With the example of a phone number field, whilst ensuring that a string contains only numbers will certainly also guarantee that it could not be used for HTML-injection, that's a side-effect which you should not rely on. The input stage should only need to know about telephone numbers, and not which characters are special in HTML. The HTML template output stage should only know that it has a string (and thus should always call htmlspecialchars() on it), without having to have the knowledge that it contains only numbers.
Incidentally, that's a really bad e-mail validation regex.

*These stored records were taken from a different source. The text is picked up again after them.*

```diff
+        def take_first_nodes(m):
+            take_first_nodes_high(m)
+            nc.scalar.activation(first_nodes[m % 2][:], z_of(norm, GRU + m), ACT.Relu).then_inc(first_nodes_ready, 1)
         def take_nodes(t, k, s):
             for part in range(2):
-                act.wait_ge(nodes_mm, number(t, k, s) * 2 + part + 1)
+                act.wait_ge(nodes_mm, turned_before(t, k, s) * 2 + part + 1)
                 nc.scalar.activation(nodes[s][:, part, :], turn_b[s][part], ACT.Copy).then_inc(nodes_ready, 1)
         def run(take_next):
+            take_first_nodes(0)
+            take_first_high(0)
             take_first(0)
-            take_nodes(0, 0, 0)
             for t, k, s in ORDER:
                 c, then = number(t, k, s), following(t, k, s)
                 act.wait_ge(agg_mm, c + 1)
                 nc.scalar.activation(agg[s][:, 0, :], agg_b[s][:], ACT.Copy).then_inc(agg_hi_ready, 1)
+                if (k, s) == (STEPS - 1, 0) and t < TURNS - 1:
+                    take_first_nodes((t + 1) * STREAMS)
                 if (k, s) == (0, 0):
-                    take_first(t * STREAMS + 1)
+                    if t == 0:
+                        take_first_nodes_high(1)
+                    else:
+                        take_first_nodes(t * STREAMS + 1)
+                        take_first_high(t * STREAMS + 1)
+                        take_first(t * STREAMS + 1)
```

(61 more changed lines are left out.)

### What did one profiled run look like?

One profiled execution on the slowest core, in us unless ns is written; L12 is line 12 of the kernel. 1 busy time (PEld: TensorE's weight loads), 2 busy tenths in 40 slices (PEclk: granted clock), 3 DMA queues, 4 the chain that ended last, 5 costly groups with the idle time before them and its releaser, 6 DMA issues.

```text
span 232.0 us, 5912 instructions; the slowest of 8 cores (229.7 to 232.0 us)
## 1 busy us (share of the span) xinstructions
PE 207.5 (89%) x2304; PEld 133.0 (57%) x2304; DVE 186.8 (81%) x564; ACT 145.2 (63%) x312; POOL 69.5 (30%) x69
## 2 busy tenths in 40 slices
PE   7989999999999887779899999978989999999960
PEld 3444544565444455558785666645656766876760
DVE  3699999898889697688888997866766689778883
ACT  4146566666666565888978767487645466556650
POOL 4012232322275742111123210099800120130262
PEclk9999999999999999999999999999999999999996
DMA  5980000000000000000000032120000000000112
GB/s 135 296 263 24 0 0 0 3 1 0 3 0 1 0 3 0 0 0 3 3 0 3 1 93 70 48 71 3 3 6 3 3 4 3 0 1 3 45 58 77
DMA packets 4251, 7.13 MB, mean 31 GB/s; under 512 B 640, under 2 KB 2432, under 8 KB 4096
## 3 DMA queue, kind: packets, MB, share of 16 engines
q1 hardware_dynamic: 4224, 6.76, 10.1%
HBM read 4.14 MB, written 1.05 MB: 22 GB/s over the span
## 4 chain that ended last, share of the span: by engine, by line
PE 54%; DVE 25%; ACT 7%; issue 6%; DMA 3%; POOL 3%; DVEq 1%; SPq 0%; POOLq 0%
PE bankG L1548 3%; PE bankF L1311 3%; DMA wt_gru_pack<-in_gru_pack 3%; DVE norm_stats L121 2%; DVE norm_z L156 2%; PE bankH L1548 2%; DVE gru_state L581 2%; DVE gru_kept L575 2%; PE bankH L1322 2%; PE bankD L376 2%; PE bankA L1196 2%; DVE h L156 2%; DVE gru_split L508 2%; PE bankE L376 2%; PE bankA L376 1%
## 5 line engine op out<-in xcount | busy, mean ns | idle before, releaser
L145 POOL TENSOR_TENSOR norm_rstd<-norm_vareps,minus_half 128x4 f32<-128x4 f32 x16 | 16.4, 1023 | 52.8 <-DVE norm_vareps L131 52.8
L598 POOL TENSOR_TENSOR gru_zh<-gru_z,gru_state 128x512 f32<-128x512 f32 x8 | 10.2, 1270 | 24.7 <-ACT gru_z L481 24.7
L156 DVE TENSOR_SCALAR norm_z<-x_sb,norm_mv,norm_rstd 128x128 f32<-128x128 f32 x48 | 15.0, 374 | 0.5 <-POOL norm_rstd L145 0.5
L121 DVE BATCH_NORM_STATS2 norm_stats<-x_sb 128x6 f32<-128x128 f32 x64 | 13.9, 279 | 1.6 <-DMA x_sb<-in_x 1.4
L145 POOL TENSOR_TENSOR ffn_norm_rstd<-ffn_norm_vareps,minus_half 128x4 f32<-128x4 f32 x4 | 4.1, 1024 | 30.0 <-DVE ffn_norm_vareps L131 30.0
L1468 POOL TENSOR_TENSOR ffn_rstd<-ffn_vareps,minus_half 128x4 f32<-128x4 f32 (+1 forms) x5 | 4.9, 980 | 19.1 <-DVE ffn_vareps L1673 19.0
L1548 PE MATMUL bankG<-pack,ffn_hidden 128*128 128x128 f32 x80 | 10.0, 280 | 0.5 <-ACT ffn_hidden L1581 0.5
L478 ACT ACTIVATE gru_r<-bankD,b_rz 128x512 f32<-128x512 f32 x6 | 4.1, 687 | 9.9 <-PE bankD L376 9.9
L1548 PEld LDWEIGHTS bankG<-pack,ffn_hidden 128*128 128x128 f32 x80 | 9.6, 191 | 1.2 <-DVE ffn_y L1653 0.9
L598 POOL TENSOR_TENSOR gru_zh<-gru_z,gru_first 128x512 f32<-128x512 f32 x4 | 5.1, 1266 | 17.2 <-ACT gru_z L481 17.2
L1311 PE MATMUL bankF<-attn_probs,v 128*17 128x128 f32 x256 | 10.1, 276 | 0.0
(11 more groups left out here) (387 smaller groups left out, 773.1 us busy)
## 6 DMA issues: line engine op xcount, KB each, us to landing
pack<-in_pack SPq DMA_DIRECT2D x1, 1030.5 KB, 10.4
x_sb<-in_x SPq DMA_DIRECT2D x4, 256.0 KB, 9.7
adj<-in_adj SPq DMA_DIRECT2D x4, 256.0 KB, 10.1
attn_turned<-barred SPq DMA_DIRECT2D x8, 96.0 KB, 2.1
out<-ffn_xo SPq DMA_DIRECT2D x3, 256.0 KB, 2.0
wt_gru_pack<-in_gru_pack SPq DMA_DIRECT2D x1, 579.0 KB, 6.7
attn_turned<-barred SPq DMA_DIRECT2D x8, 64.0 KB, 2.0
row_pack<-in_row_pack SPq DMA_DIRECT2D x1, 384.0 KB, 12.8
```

Regex isn't a great tool for e-mail validation anyway; to do it properly is absurdly difficult, but this one will reject a great many perfectly valid addresses, including any with + in the username, any in .museum or .travel or any of the IDNA domains. It's best to be liberal with e-mail addresses.
NO.
NOOOO.
NOOOOOOOOOOOOOOOOOOOOOOOOOOOOOOOOOOOOOO.
DO. NOT. USE. REGEX. FOR. THIS. EVER.
RegEx to Detect SQL Injection
Java - escape string to prevent SQL injection
You still want to escape the data before inserting it into a database. Although validating the user input is a smart thing to do the best protection against SQL injections are prepared statements (which automatically escape data) or escaping it using the database's native escaping functionality.
There is the php function mysql_real_escape_string(), which I believe you should use before submitting into a mysql database to be safe. (Also, it is easier to read.)
If you are good with regular expression : yes.
But reading your email validation regexp, I'd have to answer no.
The best is to use filter functions to get the user inputs relatively safely and get your php up to date in case something broken is found in these functions.
When you have your raw input, you have to add some things depending on what you do with these data : remove \n and \r for email and http headers, remove html tags to display to users, use parameterized queries to use it with a database.